Dann kamen die »Klonkrieger« und meine schlimmsten Befürchtungen wurden wahr: es ging noch schlechter, noch verworrener, noch überladener, noch langweiliger. Das schlimmste war der pubertierende Annakin, ein Kotzbrocken wie aus dem Bilderbuch. Das fiel jedem Kinozuschauer auf, nur nicht seinem bärtigen Jedimeister.

Die Vorschußlorbeeren für den dritten Teil bewogen mich dann tatsächlich, den Film im Kino anzusehen. Es ist ein Glück, daß ich am Kinotag ging und nur 4,50 Euro ausgab für den schlechtesten Film, den ich seit langer, langer Zeit im Kino gesehen habe. Die ersten Minuten sind noch durchaus packend, aber dann, ca. 130 Minuten vor Schluß, hat Lucas sein Pulver bereits verschossen, und der Film offenbart sich mehr und mehr als das, was er wirklich ist: ein unglaublich schlecht geschriebenes, gespieltes und inszeniertes Nichts, eine mehr als zweistündige Werbeveranstaltung für Lucas’ Trickfirma ILM. Der Film macht schlichtweg keinen Spaß, nach einer knappen Stunde begann ich, immer wieder auf die Uhr zu sehen und mich zu fragen, warum ich über zwei Stunden meiner Lebenszeit verschwenden sollte mit der totalen Zerstörung des Kinomythos, der meine Liebe zum Film geweckt hatte.
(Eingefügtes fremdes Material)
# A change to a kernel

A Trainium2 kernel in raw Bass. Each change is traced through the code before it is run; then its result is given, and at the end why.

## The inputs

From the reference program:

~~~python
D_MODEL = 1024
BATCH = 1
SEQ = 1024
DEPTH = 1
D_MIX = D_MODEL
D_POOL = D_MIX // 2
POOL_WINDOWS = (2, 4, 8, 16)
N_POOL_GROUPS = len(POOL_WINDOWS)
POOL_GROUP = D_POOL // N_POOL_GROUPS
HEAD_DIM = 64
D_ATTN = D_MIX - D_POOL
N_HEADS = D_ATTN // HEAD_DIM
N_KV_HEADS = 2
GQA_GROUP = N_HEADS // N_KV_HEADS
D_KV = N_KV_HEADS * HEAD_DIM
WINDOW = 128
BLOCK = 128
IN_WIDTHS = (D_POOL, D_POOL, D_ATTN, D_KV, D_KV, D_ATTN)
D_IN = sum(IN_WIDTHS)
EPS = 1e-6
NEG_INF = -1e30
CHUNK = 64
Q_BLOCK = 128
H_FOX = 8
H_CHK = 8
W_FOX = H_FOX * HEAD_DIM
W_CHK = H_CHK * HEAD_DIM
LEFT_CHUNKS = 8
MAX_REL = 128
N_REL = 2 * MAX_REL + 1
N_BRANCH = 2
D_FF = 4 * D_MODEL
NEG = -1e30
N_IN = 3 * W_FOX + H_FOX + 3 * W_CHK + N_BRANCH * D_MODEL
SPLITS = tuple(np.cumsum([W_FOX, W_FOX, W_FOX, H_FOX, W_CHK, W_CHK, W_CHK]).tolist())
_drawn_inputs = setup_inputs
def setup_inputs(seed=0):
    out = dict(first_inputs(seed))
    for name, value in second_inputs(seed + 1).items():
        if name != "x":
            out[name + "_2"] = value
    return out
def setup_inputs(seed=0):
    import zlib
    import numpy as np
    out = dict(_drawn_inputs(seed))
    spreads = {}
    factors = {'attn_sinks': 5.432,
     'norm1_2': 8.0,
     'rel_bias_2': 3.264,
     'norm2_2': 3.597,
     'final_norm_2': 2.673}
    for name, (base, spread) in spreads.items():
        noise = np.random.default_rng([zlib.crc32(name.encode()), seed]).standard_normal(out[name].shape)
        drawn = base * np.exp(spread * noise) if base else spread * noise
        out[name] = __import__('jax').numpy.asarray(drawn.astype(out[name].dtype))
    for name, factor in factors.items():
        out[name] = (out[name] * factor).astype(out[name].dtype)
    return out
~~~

Beginnen wir, um an obige Kriterien anzuknüpfen, mit dem Drehbuch. Die Enstehung stelle ich mir folgendermaßen vor: George Lucas fertigt eine Liste an mit allen Punkten, die in »Sith« abzuhandeln sind (wie wird Annakin zu Darth Vader, wie wurden die Jedi beinahe ausgelöscht usw.). Die Liste diskutiert er jeweils beim Frühstück mit seinen minderjährigen Kindern (»Sagt mir mal einen Dialog zum Thema Liebe« - »Äh: ‘Ich liebe dich!’ ... ‘Nein, ich liebe dich!’ ... ‘Du kannst mich gar nicht so doll lieben wie ich dich liebe!’«). Die Vorschläge seiner Kinder notiert Lucas zwischen Kellogs und Milchtüte auf einen Kassenbon von Fry’s und übernimmt sie fast wortwörtlich ins Drehbuch, das er abends bei einer Flasche Wein (nach zwölf Stunden Geldzählen und Diskussionen mit seinem Anlageberater) über zwei Jahre hinweg zusammenschreibt. Was er in seinen Computer geklopft hat, wird auf der Liste abgehakt. Am nächsten Morgen geht es weiter . Mehr muß ich dazu, denke ich, nicht sagen ...
Anschließen holt er sich ein paar durchaus profilierte Schauspieler und ein paar, die gerne welche wären, läßt sie vor seiner blue screen aber völlig in der Luft hängen, bis sie agieren wie besonders hölzerne Konsorten aus der Augsburger Puppenkiste.
Der »Director of Photography« schläft auf dem Set regelmäßig ein, da er sowieso immer nur mit fest montierter Digitalkamera vor der blue screen hockt und der »focus puller« die ganze Arbeit macht.
Nachdem er die ersten Szenen am Laptop begutachtet hat, schwant Lucas, daß er alles kräftig mit Effekten aus dem Computer zukleistern und -dröhnen muß, damit dem Zuschauer die Armseligkeit seines Unterfangens nicht so schnell klar wird. Also beauftragt er ca. zwei Hundertschaften bei ILM, mit den Mäusen nur so draufloszuklicken, damit am Ende auf jedem Quadratzoll Leinwand irgendetwas fliegt, blinkt, zappelt oder explodiert. Anschließend wird die minderbemittelte Kampfchoreographie der Laserschwertkämpfe satt mit hektischem und unscharfem Laserschwertgefuchtel überdeckt.
Für den Schnitt am Computer hat er bereits ein Programmskript erstellen lassen, das er nach Abschluß des digitalen Budenzaubers mit einem Doppelklick startet. Drei Stunden später ist der Film fertig geschnitten.
Fehlt nur noch die Musik von John Williams. Der immerhin zieht sich (wie so meist) mit Anstand aus der Affäre, auch wenn er ein bißchen viel bei »Episode I« abschreibt.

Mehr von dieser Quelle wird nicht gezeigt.